EGS,
Vienna, April, 1997
A new approach to a cross-well tomography
G.A. Ryzhikov, M.S. Biryulina ( University
of Bergen, Norway), K.S.Osypov and J.A.Scales
(Department of Geophysics and Center for Wave Phenomena,
Colorado School of Mines, Golden, US)
Conventional approachs such as travel-time tomography or full-waveform
inversion often fail when applied to cross-well seismic data: the first
one because of waveguides, near-field zones and corresponding nongeometrical
waves which lead to problems of first arrival picking and interpretation
in terms of Fermat's extremals, and the second one because of multipal
minima of L2-norm on waveform residuals.
A new approach is suggested which is based on:
1. a proper parametrization of seismic wavefields in terms
of so called energetic envelopes;
2. applying of the Kullback-Leibler (KL) measure
to fitting of observed and synthetic envelopes.

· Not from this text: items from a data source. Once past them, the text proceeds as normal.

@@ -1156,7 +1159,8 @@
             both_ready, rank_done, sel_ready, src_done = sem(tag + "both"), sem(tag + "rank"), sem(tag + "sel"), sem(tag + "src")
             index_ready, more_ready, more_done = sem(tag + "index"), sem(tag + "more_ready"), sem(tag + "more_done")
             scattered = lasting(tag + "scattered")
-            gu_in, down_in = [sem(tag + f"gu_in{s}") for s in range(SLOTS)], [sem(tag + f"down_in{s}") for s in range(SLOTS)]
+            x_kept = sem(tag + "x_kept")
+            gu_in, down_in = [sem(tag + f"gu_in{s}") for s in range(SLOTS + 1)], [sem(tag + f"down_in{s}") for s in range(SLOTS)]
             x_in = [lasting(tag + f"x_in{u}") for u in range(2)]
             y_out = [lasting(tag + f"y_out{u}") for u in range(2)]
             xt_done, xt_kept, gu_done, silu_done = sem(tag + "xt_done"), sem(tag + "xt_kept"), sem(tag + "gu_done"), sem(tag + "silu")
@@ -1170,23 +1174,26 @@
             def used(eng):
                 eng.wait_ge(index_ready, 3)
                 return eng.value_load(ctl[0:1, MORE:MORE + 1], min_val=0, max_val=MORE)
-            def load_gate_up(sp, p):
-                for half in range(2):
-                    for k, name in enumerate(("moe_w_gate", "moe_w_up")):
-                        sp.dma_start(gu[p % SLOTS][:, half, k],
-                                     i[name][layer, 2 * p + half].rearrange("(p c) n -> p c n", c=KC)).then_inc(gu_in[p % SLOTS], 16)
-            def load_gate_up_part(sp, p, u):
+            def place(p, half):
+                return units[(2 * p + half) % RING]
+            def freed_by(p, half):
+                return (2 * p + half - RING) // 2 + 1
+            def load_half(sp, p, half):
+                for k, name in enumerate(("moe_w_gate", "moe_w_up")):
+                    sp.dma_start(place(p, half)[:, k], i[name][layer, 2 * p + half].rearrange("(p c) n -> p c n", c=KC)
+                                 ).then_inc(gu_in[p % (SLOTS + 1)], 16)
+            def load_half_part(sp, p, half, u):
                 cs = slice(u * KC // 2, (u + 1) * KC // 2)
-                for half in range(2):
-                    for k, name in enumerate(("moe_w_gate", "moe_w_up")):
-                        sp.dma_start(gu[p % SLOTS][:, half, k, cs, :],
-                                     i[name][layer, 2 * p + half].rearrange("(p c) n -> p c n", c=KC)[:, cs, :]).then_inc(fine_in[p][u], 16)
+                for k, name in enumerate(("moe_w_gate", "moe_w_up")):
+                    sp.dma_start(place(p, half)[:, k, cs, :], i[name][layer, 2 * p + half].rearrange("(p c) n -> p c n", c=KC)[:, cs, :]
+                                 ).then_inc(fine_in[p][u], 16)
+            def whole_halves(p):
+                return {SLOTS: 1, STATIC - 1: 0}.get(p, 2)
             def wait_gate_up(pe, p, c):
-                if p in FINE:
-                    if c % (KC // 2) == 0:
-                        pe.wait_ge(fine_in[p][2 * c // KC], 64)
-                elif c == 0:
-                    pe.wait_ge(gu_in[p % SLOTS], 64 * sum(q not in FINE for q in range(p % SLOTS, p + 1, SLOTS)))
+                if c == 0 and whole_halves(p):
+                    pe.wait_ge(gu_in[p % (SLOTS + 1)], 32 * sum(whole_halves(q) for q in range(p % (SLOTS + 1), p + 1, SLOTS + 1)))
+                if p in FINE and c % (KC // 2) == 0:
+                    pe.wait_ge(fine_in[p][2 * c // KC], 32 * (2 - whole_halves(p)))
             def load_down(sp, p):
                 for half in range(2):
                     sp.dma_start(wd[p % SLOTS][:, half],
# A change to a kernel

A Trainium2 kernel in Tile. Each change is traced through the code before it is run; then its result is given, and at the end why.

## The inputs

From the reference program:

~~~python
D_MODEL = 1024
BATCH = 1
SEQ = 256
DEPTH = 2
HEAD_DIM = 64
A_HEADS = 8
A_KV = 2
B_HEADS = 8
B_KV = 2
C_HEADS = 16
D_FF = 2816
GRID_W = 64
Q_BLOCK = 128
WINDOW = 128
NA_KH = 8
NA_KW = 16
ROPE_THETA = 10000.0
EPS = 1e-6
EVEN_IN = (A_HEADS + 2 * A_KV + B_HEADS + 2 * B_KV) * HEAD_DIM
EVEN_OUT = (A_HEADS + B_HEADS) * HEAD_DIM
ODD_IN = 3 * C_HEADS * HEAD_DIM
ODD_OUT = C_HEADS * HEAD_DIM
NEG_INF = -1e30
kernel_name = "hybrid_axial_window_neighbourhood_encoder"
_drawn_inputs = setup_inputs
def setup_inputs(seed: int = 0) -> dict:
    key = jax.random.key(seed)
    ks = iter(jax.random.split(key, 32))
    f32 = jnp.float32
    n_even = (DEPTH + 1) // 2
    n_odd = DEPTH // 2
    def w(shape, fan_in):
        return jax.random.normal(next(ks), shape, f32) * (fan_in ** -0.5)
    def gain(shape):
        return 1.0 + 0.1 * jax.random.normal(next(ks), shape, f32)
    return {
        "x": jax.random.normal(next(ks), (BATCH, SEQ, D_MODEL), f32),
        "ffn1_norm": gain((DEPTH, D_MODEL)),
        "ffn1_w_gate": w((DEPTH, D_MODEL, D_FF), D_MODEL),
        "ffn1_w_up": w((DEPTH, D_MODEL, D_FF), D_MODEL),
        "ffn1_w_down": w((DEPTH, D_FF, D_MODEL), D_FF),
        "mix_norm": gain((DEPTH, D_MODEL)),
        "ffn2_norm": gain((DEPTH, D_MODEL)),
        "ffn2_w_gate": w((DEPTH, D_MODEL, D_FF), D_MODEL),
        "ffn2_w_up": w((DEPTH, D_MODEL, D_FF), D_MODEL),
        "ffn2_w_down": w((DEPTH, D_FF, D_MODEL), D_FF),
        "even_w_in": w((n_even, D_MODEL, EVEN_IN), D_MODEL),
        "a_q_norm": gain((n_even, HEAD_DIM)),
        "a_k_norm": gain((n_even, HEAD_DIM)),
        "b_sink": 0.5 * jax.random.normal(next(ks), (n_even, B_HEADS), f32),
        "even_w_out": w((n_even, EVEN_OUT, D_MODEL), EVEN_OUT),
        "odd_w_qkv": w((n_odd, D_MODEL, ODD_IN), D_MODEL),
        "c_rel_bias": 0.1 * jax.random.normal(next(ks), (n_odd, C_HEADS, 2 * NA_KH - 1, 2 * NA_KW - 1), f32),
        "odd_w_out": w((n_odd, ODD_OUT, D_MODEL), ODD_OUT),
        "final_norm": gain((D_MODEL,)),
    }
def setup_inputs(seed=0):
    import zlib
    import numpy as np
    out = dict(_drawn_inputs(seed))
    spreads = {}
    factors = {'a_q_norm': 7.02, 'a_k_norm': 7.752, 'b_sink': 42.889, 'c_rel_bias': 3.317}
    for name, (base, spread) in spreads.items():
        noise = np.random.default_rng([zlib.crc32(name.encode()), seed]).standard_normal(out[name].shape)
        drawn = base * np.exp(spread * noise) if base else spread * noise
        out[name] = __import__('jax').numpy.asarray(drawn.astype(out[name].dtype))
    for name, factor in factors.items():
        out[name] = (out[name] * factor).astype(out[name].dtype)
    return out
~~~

The parametrization of wavefields is tied to an a priori representation
of a cross-well space as a medium stratified vertically and perturbed
by random, transversally oriented inhomogeneities. It allows us to treat
every seismic record statistically which in its turn is implied by a time-domain
diffusion of energetic wavelets. This procedure provides us
with a space-time distributions of energy and makes it much easier to fit
the latters with synthetic ones while the main kinematical parameters of
unknown medium are fairly saved.
A new objective function, that we suggest for dynamic inversion, as
an alternative to L2-norm, is the KL-measure, or the
relative entropy, on pseudo-probabilistic density functions constructed
from energetic envelopes.
The approach is illustrated by applying to real cross-well 3C-data
with/without additional well log data.